In the entries, find all lines that hold the word "takes" and copy them.

> **Records from a data source**:
=== Section Start ===
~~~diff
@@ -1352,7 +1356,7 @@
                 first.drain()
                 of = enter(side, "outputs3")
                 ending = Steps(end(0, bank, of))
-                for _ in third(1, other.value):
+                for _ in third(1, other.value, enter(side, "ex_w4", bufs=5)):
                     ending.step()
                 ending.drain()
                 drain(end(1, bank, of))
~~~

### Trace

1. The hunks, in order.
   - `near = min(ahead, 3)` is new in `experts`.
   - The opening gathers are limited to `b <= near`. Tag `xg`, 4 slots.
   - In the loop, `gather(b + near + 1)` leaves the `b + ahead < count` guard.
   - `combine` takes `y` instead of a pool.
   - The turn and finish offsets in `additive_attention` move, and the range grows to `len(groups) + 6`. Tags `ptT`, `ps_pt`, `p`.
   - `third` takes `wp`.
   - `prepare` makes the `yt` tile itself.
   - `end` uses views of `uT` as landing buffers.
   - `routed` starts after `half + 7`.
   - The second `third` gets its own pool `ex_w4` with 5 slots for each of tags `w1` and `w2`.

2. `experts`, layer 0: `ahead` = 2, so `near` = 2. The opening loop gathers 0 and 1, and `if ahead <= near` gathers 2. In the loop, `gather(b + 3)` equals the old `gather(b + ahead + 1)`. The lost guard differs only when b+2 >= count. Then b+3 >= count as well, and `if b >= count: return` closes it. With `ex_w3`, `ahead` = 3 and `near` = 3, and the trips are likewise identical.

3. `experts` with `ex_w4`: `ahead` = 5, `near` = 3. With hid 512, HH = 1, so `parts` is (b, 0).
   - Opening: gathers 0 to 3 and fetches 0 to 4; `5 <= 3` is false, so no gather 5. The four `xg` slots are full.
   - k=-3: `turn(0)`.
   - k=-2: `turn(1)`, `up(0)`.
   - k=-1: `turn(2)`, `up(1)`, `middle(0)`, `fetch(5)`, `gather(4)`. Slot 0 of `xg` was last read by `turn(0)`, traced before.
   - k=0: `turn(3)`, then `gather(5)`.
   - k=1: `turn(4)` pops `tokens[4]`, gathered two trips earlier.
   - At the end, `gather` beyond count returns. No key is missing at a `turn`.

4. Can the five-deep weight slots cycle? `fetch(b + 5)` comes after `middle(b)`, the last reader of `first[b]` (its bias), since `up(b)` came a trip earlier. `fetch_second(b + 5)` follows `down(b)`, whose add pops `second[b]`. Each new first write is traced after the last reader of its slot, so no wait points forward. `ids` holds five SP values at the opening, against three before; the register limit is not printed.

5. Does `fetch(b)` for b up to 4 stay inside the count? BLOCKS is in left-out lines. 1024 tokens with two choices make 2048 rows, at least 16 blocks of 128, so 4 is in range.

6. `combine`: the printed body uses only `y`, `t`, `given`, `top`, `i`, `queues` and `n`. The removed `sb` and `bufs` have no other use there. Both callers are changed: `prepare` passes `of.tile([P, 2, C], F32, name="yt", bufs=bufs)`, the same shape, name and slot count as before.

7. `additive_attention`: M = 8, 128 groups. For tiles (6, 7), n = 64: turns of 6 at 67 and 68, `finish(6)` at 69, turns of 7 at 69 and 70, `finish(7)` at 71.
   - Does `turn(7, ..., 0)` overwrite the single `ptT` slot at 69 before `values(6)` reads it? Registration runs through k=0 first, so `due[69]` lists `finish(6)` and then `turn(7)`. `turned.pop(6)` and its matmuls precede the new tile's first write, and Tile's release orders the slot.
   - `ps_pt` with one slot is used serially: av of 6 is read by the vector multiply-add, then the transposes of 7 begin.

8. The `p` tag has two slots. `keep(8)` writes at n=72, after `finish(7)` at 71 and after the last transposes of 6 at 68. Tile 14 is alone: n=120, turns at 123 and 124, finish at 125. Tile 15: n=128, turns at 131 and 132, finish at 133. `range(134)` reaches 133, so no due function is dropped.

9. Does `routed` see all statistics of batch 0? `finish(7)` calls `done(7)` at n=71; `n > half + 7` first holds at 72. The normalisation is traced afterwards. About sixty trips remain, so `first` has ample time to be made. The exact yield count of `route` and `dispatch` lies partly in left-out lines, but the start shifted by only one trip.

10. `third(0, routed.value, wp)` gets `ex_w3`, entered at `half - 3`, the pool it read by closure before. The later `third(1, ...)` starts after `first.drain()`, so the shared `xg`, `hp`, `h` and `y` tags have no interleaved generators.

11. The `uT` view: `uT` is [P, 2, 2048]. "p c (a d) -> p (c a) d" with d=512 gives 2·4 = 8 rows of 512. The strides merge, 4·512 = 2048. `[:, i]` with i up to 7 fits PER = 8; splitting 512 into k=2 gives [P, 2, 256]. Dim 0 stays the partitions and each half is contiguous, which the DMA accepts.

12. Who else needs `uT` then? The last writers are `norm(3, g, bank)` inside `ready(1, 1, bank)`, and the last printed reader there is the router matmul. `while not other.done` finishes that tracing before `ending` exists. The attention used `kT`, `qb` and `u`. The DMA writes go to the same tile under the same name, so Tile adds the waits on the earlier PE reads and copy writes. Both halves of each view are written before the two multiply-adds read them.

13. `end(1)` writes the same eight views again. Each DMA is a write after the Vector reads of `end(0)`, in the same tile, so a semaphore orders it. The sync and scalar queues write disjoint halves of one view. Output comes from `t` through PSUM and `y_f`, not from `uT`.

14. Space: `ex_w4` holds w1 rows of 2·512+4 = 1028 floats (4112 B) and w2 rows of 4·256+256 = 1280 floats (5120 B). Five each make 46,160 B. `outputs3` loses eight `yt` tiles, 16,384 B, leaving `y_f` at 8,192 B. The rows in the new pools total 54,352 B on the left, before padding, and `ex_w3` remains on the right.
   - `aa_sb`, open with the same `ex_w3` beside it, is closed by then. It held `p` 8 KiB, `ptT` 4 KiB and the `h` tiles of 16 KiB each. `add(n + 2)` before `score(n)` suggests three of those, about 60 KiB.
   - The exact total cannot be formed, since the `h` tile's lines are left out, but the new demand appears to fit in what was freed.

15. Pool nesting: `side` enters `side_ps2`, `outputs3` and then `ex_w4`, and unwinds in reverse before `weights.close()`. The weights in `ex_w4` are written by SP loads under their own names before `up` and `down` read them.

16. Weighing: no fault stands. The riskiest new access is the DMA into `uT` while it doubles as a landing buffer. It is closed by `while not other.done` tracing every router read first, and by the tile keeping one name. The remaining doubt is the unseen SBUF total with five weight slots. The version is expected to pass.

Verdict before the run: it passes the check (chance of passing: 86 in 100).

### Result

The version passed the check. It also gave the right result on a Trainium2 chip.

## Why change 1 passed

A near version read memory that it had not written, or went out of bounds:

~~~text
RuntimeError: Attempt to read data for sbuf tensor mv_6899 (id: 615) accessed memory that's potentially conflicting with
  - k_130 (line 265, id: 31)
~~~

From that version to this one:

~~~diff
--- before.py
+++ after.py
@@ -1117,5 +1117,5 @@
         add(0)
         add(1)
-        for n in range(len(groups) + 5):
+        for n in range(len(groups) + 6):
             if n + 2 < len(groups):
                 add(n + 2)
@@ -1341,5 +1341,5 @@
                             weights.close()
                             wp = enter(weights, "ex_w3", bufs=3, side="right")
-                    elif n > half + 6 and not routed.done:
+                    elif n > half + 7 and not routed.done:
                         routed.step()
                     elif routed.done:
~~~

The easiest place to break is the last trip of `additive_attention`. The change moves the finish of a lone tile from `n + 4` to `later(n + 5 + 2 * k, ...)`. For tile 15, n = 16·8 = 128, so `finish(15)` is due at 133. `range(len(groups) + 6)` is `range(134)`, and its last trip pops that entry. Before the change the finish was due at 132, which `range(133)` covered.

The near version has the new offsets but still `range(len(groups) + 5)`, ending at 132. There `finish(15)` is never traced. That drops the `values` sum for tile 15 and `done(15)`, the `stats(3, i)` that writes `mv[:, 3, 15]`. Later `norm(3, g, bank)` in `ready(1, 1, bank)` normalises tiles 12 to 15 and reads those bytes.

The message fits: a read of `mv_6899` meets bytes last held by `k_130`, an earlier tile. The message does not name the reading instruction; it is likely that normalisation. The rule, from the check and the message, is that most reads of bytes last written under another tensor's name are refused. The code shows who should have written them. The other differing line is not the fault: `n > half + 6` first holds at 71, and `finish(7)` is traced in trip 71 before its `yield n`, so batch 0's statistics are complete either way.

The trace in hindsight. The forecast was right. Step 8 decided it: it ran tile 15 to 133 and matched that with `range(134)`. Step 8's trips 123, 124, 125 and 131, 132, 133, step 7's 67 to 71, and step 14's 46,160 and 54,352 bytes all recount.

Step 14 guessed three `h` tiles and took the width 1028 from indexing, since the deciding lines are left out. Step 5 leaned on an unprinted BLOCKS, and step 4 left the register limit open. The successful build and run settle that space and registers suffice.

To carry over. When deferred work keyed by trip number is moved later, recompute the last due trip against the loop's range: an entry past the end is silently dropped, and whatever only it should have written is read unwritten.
=== Section End ===
> **Reply**:
   - `combine` takes `y` instead of a pool.
   - `third` takes `wp`.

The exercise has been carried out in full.